- _What is needed_
Give only the number of lines in these records that contain the word "change".

-- Dataset entries follows --

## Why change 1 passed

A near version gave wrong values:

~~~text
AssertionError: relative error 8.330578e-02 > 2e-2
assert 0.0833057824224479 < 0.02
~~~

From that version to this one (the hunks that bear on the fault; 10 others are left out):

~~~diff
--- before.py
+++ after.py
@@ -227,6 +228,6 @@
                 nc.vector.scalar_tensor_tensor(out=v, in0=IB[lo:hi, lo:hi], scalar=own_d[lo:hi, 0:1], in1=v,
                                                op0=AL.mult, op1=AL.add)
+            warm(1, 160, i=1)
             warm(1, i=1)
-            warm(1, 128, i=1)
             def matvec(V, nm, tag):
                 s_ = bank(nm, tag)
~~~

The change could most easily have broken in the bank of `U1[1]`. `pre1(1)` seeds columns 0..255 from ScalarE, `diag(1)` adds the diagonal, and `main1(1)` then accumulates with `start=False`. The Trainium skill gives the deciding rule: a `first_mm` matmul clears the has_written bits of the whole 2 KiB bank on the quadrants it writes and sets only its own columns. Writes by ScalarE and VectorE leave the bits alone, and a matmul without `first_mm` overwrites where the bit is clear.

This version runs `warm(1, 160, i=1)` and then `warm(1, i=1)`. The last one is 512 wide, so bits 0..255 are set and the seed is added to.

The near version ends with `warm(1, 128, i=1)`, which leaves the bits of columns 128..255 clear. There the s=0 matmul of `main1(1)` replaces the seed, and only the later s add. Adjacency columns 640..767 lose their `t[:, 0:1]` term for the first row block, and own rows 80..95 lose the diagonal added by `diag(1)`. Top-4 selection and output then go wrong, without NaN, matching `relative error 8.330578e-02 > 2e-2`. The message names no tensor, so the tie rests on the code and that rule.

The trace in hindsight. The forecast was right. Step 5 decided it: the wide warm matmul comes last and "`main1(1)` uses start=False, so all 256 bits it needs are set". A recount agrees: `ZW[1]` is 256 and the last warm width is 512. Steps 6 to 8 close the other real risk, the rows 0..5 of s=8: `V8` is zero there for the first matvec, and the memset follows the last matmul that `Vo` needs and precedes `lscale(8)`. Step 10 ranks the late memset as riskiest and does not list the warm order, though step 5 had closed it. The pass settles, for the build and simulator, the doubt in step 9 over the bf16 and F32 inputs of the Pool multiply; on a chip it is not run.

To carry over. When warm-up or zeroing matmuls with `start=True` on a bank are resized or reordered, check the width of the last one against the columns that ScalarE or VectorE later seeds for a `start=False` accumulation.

-- Dataset entries concluded --
-- Dataset entries follows --

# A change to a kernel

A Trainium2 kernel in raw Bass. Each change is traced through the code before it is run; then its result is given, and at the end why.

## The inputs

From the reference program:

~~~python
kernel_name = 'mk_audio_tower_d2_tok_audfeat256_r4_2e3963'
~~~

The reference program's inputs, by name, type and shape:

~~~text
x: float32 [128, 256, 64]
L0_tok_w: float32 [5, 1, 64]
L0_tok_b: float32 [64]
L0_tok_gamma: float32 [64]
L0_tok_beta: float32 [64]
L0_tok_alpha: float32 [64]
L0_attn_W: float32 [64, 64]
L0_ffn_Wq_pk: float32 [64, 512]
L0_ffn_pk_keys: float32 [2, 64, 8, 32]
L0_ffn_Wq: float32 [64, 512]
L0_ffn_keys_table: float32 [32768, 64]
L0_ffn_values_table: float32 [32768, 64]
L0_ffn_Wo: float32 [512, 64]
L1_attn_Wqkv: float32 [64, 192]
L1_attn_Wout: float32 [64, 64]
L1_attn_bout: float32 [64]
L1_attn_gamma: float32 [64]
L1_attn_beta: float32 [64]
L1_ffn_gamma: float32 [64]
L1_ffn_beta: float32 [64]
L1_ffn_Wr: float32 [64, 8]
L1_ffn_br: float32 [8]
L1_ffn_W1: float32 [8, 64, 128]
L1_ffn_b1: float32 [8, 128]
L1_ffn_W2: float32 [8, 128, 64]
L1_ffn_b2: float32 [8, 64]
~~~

-- Dataset entries concluded --

- _Solution for this problem_
4